3 min read
SLURM tips and tricks

Your basic jobfile should look like this.

#!/bin/bash

#SBATCH --partition=gpu_a100
#SBATCH --gpus=1
#SBATCH --cpus-per-task=18
#SBATCH --job-name=train
#SBATCH --ntasks=1
#SBATCH --time=10:00:00

source venv/bin/activate
python train.py

Log everything

When you are launching experiments, it is very important to keep track of what you launched (launch script) and the output (both the standard output and standard error). I like to store everything in folders with the job ID as name (that is accessed with %A in the SLURM directives, and SLURM_JOB_ID in the bash script). Then, I keep track of all the job IDs in a spreadsheet.

#SBATCH --output=logs/%A/stdout.txt
#SBATCH --error=logs/%A/stderr.txt

cp $0 logs/${SLURM_JOB_ID}/script.sh

Parallelize everything

If your task is parallelizable, do so.
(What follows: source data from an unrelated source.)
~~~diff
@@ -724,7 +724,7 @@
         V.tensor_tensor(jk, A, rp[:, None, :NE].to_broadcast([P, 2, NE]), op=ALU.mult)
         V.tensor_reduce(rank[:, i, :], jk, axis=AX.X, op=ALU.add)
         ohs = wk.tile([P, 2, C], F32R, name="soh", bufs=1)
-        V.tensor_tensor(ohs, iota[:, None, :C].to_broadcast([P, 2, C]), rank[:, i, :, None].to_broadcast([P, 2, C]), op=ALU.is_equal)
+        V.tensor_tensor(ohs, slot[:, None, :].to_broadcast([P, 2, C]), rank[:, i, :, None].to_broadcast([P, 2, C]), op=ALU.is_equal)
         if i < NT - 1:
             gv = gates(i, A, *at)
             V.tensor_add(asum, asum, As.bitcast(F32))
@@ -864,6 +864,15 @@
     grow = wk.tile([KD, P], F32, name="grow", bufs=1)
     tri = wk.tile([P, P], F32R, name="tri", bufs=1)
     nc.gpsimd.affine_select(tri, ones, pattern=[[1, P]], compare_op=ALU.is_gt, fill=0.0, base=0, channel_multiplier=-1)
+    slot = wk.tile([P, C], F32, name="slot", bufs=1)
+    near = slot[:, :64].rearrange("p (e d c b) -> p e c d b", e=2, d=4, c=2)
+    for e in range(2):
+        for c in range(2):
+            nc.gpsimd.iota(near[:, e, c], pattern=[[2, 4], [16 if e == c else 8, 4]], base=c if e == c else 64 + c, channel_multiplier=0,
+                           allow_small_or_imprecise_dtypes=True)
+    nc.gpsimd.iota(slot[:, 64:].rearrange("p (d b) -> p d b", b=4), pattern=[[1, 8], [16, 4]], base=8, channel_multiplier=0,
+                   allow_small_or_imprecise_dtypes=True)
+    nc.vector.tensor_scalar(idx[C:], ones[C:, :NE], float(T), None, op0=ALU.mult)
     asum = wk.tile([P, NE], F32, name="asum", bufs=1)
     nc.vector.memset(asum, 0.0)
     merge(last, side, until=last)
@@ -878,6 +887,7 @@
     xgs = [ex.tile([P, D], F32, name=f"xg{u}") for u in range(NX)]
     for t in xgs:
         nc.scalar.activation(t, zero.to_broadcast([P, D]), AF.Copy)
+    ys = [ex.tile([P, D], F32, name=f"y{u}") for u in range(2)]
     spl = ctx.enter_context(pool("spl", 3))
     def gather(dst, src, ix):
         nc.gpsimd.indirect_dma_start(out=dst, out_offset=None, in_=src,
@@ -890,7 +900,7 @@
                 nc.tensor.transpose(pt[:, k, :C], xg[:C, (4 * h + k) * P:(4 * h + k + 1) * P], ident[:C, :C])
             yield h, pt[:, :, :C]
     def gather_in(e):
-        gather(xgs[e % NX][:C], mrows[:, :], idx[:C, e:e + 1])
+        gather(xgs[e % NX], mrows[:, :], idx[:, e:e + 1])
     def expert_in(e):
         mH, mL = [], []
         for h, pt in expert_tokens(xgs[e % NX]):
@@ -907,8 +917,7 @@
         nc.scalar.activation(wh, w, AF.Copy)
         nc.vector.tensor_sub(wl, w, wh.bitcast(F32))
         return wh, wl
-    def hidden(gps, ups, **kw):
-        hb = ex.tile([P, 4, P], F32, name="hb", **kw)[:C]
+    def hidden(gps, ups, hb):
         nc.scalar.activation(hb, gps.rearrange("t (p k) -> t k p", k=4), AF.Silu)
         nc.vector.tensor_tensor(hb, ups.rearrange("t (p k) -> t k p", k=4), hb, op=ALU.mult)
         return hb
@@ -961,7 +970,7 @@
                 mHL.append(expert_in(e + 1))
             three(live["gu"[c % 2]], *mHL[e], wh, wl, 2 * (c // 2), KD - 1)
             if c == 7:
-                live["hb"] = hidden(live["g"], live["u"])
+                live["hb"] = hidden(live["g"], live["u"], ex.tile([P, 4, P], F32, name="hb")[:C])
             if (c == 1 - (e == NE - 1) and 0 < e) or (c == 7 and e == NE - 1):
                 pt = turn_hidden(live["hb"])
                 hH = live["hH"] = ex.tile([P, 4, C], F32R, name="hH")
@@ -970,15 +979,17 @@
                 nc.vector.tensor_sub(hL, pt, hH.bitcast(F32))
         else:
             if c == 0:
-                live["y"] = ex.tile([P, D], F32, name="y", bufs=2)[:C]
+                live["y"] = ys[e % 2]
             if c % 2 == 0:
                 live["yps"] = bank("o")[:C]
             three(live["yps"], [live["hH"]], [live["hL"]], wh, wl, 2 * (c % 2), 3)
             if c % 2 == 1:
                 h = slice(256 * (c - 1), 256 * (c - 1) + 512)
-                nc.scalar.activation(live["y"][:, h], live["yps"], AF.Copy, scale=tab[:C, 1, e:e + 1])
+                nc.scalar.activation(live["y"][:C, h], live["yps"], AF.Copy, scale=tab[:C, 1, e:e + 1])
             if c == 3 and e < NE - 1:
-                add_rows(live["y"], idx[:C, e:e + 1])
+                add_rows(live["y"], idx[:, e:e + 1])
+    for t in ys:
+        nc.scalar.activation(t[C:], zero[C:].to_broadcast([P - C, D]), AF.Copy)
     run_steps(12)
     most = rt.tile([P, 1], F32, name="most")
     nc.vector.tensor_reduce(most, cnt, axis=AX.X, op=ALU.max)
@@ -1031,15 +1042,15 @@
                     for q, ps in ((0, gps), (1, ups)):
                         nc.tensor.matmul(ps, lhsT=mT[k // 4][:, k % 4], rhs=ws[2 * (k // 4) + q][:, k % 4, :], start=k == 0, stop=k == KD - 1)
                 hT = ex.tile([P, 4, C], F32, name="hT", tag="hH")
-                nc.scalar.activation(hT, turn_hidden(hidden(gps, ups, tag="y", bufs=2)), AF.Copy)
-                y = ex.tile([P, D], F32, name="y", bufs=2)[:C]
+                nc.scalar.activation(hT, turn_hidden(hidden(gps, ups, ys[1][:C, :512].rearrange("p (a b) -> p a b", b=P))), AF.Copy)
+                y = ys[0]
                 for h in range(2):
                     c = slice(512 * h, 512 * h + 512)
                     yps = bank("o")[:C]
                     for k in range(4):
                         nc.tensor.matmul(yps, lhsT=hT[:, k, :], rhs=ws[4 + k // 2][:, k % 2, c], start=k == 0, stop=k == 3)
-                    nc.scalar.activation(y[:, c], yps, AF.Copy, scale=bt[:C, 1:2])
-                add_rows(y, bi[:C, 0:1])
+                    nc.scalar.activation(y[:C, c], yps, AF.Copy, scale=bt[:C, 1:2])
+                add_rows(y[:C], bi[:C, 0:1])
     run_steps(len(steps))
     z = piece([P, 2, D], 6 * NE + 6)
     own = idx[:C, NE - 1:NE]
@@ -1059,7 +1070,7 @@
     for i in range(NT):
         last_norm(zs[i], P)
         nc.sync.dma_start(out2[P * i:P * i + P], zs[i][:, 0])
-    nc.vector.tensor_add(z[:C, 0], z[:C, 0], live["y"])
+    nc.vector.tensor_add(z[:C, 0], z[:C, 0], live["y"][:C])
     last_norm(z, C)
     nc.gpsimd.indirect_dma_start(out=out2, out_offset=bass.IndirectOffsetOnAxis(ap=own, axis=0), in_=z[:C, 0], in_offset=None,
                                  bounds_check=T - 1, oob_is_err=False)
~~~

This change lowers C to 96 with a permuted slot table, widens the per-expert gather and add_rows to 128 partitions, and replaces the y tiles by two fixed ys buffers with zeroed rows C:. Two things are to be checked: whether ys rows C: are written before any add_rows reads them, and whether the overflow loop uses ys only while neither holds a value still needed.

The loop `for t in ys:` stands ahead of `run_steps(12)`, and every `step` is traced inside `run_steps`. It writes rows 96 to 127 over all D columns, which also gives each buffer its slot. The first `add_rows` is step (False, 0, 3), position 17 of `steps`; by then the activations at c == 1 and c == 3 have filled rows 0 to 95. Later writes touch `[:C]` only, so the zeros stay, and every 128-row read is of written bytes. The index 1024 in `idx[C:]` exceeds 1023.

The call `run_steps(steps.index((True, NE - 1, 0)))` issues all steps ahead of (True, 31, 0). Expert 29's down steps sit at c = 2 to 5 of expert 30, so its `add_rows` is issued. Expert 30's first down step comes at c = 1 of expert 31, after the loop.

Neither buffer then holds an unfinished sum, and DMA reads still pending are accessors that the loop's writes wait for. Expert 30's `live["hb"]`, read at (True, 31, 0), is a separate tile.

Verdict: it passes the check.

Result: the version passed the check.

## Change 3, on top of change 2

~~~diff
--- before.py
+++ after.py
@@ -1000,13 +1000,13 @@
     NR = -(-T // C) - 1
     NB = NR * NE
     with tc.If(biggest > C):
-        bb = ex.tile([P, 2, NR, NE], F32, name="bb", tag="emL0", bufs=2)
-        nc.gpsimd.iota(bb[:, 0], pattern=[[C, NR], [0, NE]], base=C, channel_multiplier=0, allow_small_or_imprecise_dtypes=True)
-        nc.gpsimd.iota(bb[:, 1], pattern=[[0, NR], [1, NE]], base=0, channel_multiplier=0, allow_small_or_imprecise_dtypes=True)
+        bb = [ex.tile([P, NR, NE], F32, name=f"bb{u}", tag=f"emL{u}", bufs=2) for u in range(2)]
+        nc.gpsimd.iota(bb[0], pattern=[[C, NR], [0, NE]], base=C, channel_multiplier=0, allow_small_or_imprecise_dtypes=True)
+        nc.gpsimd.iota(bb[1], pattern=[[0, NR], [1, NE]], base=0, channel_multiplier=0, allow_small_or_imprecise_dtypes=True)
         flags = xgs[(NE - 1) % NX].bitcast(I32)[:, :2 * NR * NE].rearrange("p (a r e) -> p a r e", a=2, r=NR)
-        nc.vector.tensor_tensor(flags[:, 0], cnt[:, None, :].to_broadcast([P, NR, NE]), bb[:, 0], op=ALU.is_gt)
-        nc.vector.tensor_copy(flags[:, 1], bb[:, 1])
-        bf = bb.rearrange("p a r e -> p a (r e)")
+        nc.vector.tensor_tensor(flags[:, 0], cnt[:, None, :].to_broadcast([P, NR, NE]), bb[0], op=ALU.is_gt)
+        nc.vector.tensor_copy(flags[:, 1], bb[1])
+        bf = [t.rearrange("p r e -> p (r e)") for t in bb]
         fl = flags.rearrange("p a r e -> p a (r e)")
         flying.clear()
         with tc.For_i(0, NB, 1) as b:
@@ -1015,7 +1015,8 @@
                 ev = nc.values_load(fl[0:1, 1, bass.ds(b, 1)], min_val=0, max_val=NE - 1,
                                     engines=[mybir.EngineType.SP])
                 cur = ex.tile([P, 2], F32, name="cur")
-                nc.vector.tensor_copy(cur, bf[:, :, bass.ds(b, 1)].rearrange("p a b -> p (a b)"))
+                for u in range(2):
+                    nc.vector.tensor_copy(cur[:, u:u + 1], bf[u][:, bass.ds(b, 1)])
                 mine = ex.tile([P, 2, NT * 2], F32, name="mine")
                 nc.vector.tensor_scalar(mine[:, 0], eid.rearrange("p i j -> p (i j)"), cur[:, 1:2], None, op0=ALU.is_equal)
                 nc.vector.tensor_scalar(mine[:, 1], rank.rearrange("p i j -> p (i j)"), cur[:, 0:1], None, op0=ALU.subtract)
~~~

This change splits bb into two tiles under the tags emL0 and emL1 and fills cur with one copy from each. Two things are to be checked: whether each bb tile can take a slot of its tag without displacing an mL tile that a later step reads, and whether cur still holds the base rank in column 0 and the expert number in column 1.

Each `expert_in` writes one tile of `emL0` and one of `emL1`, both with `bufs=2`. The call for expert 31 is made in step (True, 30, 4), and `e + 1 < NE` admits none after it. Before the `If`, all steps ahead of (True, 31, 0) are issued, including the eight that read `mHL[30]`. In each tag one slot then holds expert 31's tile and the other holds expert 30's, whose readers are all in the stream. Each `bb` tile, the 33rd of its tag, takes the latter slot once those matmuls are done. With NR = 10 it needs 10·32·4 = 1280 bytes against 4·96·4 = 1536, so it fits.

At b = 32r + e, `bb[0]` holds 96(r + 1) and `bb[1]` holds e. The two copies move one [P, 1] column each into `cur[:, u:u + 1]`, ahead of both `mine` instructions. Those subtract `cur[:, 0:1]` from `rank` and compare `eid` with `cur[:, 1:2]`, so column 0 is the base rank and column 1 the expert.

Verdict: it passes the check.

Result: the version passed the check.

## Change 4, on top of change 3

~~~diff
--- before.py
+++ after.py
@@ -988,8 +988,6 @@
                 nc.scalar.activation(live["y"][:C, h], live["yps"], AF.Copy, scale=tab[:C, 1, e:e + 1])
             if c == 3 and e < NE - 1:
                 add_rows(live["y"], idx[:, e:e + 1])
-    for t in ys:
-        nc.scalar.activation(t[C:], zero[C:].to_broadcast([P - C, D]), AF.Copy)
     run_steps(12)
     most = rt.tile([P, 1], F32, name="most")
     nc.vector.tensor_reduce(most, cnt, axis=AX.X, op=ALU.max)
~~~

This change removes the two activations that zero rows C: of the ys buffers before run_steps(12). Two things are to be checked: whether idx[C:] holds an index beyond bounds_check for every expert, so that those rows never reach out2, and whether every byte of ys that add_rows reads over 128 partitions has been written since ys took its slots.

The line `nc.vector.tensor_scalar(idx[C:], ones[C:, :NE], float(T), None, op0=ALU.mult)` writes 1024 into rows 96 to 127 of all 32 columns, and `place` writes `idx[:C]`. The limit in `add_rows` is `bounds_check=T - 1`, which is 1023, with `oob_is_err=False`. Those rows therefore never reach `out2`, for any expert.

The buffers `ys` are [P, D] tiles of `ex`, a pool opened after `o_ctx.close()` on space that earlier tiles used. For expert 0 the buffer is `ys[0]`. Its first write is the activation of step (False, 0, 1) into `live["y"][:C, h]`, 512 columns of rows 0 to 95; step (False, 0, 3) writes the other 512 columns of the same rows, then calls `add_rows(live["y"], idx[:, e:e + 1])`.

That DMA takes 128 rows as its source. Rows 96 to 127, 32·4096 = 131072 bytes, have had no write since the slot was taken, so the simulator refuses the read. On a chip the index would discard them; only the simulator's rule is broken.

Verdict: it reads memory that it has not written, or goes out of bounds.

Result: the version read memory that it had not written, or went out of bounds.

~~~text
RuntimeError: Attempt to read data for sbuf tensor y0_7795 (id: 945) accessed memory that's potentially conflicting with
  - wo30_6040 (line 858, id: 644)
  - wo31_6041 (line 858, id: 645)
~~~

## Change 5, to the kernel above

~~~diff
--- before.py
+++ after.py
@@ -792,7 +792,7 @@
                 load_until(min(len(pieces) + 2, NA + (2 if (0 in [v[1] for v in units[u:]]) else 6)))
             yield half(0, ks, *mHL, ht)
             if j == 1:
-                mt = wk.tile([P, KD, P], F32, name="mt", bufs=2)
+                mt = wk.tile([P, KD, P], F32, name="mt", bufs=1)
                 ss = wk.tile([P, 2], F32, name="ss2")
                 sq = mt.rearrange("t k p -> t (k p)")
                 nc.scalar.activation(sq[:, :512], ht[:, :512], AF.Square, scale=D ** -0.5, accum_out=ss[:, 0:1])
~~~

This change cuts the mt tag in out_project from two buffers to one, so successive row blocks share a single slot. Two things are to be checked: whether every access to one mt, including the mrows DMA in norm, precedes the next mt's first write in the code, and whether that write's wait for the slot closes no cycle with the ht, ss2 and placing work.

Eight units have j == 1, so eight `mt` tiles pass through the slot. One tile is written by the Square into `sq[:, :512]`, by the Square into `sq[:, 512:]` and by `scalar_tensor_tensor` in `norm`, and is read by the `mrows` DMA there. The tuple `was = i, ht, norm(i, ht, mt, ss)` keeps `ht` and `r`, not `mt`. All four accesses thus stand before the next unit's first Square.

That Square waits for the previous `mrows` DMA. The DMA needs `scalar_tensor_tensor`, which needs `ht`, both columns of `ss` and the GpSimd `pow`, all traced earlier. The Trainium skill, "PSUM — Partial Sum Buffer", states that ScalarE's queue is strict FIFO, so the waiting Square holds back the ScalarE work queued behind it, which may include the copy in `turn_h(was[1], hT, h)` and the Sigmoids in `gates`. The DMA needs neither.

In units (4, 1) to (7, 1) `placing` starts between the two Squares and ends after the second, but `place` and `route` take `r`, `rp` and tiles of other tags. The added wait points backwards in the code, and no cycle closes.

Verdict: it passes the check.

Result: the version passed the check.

Launching many small jobs is better than launching a big one, because they can run in parallel, and because the scheduler will favour shorter jobs.

Array jobs

In some cases, it is interesting to launch a bunch similar jobs. For example, you might want to generate lots of images to compute the FID score of a diffusion model.
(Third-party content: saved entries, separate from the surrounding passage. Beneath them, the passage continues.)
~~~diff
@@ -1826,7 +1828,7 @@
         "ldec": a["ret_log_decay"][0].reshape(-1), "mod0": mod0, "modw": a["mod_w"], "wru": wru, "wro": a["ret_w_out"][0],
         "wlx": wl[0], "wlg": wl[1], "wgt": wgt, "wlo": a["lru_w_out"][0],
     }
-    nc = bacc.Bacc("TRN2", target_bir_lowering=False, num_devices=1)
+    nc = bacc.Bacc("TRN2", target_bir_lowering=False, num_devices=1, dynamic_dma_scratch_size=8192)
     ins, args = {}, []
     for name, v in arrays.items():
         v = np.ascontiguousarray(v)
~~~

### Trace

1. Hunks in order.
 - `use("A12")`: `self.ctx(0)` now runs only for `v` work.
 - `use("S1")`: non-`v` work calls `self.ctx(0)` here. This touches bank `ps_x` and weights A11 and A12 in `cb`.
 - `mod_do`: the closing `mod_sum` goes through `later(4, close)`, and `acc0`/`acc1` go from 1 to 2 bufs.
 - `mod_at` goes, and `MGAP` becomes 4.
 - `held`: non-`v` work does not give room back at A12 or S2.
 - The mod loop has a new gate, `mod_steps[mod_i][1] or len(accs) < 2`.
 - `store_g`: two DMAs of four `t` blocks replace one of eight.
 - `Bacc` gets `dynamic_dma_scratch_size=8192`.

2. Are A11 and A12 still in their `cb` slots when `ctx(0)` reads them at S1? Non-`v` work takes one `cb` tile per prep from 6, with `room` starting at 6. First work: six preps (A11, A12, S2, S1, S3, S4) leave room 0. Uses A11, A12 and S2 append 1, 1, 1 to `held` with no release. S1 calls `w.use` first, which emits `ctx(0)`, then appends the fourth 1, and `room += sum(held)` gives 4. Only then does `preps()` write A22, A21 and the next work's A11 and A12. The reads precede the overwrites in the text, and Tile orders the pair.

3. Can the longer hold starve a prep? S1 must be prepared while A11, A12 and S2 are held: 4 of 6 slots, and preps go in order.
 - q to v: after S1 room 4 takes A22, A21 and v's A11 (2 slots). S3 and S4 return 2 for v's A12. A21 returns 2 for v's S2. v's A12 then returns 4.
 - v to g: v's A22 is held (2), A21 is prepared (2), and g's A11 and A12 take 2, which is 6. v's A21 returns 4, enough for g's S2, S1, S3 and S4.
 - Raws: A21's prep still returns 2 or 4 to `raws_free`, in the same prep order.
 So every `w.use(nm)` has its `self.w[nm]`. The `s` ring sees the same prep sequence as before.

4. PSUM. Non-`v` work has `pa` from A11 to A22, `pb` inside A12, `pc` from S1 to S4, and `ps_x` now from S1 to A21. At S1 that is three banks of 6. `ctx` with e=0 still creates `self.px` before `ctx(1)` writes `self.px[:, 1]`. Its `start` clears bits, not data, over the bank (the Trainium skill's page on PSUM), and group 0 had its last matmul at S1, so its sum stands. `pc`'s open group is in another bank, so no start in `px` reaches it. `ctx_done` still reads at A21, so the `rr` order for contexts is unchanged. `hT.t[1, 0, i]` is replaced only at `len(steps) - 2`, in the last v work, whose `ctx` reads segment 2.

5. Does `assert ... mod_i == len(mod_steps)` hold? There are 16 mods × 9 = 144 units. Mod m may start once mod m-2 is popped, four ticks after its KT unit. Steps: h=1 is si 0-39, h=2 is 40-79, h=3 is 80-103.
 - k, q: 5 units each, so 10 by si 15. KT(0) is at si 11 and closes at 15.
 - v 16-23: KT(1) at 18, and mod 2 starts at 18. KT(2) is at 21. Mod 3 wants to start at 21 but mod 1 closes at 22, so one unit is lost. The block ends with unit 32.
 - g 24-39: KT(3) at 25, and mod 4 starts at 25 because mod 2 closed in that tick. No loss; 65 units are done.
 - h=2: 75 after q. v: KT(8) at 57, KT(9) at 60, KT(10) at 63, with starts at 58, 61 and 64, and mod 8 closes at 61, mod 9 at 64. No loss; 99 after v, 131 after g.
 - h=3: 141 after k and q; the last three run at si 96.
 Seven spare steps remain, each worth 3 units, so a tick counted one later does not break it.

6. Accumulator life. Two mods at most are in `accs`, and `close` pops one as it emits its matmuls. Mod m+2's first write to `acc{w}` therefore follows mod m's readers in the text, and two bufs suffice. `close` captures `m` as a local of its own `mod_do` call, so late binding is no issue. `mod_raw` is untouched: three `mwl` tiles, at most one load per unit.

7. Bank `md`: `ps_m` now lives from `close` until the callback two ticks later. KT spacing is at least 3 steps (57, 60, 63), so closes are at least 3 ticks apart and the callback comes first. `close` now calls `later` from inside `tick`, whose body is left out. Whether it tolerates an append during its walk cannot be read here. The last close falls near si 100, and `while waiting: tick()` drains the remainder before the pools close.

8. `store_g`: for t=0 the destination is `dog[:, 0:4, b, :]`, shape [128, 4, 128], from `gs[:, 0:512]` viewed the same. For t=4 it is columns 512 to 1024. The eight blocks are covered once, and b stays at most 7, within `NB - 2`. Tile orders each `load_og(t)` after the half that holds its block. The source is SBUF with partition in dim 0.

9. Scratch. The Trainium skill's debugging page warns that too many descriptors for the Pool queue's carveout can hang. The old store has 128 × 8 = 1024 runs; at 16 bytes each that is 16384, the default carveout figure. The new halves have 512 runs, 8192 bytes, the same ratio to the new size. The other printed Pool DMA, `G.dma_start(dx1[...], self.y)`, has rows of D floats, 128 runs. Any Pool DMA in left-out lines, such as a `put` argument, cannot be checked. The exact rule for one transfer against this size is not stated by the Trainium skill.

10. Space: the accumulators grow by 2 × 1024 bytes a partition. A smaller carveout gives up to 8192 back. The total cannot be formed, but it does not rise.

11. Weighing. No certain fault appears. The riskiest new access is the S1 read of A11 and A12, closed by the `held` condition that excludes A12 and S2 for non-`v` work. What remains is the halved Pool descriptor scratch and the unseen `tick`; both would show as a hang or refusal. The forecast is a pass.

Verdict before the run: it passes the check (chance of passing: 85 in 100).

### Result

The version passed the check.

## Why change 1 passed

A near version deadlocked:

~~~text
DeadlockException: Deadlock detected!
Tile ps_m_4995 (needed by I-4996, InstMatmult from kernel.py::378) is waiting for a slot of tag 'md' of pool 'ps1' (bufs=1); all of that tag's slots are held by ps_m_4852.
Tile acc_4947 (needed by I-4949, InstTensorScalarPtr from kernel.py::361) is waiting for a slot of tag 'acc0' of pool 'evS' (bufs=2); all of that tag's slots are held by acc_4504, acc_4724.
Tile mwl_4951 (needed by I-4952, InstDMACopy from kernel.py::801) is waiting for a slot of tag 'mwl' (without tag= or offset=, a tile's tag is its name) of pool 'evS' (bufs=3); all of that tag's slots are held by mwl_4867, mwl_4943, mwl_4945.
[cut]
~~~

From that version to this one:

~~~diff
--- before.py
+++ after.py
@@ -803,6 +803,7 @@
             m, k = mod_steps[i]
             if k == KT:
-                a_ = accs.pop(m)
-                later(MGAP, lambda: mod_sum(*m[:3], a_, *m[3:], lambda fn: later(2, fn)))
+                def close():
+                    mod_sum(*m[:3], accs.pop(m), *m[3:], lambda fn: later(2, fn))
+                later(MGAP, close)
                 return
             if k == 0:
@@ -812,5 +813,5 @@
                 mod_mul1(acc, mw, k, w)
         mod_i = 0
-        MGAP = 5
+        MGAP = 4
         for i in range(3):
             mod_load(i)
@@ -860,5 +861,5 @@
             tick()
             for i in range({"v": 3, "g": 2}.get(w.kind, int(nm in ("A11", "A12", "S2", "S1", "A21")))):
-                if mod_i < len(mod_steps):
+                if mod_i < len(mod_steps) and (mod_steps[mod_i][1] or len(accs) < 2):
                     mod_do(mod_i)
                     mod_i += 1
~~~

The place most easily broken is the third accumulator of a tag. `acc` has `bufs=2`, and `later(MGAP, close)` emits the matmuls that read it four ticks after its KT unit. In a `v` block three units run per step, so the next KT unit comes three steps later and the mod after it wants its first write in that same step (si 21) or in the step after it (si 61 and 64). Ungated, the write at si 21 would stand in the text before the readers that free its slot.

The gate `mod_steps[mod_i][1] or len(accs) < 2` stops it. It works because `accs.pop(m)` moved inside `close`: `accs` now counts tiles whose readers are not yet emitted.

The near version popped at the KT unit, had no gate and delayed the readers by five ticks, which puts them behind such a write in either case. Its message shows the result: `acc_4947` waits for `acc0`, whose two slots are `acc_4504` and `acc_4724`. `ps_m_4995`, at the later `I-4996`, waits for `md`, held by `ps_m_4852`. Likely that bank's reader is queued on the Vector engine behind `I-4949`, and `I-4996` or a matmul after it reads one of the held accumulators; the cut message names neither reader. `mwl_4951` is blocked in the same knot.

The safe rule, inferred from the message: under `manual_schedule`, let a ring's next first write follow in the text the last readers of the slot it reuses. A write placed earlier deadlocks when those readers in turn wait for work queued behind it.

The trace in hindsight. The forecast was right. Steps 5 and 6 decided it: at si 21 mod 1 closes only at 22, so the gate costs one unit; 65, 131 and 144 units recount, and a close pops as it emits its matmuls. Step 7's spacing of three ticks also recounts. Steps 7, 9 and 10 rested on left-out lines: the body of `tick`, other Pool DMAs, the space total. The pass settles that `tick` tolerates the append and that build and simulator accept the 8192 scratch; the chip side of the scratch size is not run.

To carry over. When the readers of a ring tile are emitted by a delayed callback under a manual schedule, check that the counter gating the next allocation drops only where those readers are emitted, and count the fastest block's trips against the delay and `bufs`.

#SBATCH --output=logs/%A_%a/stdout.txt
#SBATCH --error=logs/%A_%a/stderr.txt
#SBATCH --array=1-10

cp $0 logs/${SLURM_ARRAY_JOB_ID}_${SLURM_ARRAY_TASK_ID}/script.sh

source venv/bin/activate
python inference.py \
    --seed ${SLURM_ARRAY_TASK_ID} \
    --output ./samples-${SLURM_ARRAY_TASK_ID}

Notice that in the SBATCH directives, %A and $a correspond to SLURM_ARRAY_JOB_ID and SLURM_ARRAY_TASK_ID in the bash script. Notice also that we are using SLURM_ARRAY_JOB_ID (that is the same for all launched jobs), not SLURM_JOB_ID.

Dependencies

Some jobs need to wait until another is done to start. In those cases, you can do something like this:

#SBATCH --dependency=afterok:123456

Get notified

It can be useful to get an email if your job fails (you might get an OOM exception for example). Instead of ALL, you can use BEGIN, END, FAIL,TIME_LIMIT, TIME_LIMIT_80 (reached 80 percent of the time limit)…

#SBATCH --mail-type=ALL
#SBATCH --mail-user=user1@mail.com,user2@mail.com

Resource monitoring

You can check how many credits you have left with accinfo, how many credits have been used by other users in your account with accuse and the status of the nodes with sinfo --summarize.